哈希表扩容与再哈希
本文详细解析了哈希表在面对键值数量超出容量限制时的扩容策略及再哈希过程,通过实例展示了如何将哈希表的容量翻倍,并重新分布已有的键值对。
- Rehashing
中文English
The size of the hash table is not determinate at the very beginning. If the total size of keys is too large (e.g. size >= capacity / 10), we should double the size of the hash table and rehash every keys. Say you have a hash table looks like below:
size=3, capacity=4
[null, 21, 14, null]
↓ ↓
9 null
↓
null
The hash function is:
int hashcode(int key, int capacity) {
return key % capacity;
}
here we have three numbers, 9, 14 and 21, where 21 and 9 share the same position as they all have the same hashcode 1 (21 % 4 = 9 % 4 = 1). We store them in the hash table by linked list.
rehashing this hash table, double the capacity, you will get:
size=3, capacity=8
index: 0 1 2 3 4 5 6 7
hash : [null, 9, null, null, null, 21, 14, null]
Given the original hash table, return the new hash table after rehashing .
Example
Example 1
Input : [null, 21->9->null, 14->null, null]
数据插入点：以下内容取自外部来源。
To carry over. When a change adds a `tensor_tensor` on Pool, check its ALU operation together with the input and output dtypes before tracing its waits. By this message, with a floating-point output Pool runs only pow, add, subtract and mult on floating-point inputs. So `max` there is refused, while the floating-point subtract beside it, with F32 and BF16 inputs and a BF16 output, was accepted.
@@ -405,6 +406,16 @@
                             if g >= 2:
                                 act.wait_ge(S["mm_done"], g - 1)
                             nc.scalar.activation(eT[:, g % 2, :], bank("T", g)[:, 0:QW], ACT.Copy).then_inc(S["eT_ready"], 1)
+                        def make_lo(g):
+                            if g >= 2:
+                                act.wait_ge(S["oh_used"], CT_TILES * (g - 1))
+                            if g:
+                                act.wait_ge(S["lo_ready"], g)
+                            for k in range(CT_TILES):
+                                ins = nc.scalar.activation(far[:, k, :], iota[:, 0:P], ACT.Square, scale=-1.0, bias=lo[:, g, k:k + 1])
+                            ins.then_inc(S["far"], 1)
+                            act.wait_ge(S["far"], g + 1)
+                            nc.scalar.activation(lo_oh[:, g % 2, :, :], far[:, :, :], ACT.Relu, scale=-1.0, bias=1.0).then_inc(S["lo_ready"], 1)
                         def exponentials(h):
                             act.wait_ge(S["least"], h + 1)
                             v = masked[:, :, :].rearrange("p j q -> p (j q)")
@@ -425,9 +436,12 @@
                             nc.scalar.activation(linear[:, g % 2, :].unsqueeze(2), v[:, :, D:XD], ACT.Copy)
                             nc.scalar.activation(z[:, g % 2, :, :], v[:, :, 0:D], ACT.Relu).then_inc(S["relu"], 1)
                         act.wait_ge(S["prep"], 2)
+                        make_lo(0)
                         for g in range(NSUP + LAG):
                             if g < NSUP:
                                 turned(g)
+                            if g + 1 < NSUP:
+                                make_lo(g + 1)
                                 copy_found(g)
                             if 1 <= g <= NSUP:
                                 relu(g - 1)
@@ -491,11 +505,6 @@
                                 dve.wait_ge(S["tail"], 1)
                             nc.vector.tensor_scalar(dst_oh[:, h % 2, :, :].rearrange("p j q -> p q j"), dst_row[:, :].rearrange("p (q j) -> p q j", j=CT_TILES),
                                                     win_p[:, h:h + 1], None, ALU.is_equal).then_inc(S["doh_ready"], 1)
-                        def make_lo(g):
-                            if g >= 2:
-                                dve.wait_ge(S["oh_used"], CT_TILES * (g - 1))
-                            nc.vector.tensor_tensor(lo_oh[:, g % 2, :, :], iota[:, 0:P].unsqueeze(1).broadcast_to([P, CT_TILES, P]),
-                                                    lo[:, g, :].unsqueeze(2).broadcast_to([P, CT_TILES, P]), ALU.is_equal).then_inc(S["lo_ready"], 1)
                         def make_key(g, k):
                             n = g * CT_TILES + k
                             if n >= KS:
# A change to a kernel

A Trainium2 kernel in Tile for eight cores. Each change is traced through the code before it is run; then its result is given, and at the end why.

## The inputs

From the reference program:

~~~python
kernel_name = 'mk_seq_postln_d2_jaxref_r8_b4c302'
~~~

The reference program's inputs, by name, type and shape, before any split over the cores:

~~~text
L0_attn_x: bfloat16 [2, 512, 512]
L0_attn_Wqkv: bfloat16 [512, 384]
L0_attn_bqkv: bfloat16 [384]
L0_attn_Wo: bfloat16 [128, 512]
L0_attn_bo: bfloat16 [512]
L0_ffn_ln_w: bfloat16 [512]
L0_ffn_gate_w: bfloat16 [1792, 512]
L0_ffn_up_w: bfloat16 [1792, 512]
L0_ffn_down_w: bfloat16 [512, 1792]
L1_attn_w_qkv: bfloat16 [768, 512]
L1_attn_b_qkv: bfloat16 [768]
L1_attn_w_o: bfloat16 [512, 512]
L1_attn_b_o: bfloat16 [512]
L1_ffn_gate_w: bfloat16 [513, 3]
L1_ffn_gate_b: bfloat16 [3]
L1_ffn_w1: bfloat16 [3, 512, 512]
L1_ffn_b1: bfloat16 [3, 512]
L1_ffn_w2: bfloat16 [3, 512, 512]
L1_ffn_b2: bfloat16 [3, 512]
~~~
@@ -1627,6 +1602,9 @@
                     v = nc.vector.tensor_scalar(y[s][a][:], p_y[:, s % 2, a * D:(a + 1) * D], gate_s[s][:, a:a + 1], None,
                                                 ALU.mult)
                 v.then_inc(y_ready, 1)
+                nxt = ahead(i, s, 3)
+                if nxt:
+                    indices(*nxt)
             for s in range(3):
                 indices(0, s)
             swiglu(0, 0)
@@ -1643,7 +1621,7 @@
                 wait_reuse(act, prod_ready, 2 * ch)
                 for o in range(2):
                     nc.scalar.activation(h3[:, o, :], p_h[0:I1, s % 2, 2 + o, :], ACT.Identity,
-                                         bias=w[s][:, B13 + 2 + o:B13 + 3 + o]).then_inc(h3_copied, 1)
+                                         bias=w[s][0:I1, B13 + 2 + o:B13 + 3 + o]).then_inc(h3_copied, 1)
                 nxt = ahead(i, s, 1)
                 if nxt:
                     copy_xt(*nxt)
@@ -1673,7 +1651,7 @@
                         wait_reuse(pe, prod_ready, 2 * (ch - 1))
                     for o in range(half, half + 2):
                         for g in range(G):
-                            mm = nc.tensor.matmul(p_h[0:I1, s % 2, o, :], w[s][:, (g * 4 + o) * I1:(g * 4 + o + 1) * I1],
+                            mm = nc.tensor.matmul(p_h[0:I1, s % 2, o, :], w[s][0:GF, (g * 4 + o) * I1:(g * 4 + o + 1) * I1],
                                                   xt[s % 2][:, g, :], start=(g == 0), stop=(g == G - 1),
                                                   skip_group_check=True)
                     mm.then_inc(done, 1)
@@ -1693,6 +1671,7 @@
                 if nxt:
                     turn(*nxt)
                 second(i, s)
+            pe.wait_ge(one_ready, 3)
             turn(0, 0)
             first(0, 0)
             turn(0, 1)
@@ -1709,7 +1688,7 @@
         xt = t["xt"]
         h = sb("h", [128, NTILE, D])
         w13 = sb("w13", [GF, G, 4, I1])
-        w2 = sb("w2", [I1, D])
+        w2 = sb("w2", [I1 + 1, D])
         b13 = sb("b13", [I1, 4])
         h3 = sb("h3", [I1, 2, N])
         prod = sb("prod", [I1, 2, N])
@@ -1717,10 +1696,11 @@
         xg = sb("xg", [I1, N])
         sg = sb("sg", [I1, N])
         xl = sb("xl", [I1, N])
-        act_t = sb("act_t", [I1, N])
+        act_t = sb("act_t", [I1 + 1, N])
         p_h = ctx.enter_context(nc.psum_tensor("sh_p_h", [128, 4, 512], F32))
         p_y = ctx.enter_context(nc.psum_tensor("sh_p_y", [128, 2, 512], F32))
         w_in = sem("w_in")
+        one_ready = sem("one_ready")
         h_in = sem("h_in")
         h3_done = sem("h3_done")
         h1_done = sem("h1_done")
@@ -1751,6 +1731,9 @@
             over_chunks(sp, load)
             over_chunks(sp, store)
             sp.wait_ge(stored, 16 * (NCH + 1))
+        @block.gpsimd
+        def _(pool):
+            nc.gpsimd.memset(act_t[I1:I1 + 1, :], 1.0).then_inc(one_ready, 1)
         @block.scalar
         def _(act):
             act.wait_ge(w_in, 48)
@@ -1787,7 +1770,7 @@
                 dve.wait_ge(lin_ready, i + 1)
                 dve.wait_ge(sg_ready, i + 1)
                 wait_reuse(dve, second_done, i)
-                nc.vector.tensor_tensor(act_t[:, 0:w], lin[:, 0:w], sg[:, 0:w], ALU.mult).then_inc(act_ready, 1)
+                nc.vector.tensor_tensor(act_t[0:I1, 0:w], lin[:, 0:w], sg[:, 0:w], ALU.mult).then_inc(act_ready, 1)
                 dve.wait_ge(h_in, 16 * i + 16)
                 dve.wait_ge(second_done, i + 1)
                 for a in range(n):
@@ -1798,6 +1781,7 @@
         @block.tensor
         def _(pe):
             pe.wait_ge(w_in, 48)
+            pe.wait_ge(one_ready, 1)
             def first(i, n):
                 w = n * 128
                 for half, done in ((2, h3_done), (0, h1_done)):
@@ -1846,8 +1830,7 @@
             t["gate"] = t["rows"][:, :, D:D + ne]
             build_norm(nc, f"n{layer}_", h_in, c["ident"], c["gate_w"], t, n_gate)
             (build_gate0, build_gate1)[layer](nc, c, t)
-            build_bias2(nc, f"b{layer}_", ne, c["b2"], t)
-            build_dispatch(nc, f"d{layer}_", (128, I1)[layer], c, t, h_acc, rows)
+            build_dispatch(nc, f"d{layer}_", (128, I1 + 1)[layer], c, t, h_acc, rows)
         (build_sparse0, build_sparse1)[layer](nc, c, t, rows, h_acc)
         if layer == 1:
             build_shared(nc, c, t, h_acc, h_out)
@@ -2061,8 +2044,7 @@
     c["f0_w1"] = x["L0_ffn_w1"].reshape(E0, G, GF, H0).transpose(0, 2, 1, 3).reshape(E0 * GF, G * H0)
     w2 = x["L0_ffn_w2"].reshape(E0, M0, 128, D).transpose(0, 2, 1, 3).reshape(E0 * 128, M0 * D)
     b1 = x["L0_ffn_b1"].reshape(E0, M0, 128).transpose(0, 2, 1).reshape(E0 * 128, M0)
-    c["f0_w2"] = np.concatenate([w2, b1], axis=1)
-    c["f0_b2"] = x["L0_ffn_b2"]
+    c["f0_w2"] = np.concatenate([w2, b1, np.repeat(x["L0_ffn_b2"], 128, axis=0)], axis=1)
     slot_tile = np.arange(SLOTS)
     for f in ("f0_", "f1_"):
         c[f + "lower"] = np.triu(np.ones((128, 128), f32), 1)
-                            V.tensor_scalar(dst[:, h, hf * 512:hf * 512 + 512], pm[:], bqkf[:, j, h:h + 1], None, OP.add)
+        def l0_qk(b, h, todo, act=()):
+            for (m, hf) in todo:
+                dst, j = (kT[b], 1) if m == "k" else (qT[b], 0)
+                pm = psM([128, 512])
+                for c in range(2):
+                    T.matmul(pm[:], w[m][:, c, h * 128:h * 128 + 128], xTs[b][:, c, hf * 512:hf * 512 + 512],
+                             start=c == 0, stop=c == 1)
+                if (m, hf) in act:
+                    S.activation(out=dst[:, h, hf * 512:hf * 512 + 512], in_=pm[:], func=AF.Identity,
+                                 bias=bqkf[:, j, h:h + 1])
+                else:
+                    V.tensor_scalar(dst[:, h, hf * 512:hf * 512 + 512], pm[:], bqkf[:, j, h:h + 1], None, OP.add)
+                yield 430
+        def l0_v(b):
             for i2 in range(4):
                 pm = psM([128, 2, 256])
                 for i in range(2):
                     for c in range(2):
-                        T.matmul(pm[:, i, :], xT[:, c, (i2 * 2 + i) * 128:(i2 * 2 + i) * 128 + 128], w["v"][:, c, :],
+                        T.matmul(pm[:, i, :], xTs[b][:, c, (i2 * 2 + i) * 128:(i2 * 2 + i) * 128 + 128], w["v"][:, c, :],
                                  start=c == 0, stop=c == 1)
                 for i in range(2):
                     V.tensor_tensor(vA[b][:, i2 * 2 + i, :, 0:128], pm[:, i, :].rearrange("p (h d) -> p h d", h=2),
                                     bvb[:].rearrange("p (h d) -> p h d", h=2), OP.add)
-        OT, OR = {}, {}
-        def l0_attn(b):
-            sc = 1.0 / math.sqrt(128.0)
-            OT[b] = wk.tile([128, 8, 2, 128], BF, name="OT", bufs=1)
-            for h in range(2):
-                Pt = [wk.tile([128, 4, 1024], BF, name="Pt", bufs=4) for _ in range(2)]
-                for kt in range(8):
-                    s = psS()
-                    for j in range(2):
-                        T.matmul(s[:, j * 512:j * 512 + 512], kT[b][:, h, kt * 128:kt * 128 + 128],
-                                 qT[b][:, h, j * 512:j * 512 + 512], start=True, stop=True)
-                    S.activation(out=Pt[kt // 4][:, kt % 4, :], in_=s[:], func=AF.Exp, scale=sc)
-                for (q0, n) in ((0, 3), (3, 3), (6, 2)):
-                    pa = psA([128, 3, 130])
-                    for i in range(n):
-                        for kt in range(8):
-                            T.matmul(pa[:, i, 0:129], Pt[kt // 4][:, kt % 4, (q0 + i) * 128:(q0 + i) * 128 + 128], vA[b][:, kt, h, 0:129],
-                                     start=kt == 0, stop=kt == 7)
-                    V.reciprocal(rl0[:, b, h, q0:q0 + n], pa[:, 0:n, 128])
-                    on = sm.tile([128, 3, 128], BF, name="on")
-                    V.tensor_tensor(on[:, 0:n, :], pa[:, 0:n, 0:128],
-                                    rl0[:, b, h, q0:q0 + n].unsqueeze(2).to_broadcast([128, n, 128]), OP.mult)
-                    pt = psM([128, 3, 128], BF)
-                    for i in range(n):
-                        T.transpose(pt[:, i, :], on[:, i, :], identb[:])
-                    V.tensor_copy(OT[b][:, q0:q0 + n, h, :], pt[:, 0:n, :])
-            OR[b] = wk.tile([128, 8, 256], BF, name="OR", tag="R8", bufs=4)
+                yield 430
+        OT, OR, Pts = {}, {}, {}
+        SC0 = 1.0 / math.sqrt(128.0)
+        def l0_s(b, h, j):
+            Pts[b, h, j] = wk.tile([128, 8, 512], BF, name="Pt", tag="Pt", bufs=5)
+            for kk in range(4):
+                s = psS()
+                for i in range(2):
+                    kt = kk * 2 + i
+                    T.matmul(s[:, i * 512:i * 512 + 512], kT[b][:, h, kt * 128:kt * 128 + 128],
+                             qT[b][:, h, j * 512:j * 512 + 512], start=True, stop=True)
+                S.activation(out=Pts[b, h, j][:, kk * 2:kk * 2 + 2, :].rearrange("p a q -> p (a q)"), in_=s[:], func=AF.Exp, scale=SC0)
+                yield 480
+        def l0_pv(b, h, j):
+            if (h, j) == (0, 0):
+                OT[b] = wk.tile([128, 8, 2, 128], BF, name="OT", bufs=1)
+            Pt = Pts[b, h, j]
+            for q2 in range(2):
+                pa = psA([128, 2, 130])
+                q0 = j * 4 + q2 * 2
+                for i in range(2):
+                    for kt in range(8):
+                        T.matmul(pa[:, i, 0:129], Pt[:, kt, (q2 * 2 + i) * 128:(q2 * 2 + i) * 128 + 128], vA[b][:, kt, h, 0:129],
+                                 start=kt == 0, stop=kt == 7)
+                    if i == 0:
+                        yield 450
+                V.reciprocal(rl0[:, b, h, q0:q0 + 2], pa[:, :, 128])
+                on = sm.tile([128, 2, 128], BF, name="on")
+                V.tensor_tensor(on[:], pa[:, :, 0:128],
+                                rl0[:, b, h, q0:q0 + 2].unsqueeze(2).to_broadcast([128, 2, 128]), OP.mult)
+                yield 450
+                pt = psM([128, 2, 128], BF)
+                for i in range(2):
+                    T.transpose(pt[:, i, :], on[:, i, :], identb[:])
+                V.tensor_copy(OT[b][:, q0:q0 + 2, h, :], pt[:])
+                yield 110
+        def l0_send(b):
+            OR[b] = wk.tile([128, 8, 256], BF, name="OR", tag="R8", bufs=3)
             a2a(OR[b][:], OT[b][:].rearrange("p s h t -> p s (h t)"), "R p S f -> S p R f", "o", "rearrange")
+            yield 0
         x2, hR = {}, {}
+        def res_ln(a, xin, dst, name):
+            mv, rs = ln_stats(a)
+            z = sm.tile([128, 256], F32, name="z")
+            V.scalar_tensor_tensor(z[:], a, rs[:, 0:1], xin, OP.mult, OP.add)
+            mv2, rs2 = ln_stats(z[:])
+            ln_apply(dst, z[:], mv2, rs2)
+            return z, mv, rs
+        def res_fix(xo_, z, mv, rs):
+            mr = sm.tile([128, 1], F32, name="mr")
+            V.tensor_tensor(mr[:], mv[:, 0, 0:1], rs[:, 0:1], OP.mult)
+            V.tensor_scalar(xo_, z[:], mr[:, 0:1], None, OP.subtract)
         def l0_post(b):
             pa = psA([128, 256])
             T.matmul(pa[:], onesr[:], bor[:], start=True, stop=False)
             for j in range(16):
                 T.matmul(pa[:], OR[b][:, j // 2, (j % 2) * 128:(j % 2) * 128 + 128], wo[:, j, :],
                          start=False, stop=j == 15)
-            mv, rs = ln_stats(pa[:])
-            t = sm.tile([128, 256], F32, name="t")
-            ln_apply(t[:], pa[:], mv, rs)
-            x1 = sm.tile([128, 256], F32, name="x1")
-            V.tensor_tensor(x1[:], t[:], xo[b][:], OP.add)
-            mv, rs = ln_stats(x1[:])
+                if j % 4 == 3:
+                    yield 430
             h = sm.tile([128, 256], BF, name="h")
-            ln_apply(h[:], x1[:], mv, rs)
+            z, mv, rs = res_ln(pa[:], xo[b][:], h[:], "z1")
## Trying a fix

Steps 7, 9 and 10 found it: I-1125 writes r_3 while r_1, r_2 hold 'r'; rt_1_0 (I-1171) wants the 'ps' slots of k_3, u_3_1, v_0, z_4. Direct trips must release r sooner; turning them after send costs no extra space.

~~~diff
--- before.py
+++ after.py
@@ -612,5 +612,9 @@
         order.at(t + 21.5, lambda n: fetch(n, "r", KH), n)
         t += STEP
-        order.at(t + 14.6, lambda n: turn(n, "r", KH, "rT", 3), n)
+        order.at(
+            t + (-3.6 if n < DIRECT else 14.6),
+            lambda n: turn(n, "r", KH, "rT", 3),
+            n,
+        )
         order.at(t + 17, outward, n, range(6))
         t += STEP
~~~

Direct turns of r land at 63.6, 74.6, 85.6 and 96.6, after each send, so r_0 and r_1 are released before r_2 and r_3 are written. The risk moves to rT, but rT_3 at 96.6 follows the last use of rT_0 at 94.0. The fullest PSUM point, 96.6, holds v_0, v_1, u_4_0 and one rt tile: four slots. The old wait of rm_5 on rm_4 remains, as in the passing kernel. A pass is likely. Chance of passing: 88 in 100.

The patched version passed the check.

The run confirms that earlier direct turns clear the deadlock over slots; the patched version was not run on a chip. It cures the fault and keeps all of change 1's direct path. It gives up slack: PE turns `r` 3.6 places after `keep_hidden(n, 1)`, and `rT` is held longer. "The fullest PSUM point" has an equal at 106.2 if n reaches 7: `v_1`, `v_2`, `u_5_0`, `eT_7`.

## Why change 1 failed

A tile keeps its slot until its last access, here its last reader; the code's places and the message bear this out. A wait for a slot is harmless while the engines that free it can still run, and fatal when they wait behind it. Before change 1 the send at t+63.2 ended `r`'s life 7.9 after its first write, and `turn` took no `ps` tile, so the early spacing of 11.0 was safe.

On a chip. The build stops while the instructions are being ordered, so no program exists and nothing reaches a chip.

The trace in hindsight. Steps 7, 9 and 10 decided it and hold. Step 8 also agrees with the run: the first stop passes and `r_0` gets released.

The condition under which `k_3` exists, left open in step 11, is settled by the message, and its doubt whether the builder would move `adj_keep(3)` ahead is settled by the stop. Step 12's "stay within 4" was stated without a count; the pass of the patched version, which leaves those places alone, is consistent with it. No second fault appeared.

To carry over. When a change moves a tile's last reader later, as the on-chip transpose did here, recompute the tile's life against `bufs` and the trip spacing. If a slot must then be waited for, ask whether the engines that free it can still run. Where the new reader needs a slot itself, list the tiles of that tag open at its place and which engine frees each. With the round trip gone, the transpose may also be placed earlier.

Output : [null, 9->null, null, null, null, 21->null, 14->null, null]
Notice
For negative integer in hash table, the position can be calculated as follow:
C++/Java: if you directly calculate -4 % 3 you will get -1. You can use function: a % b = (a % b + b) % b to make it is a non negative integer.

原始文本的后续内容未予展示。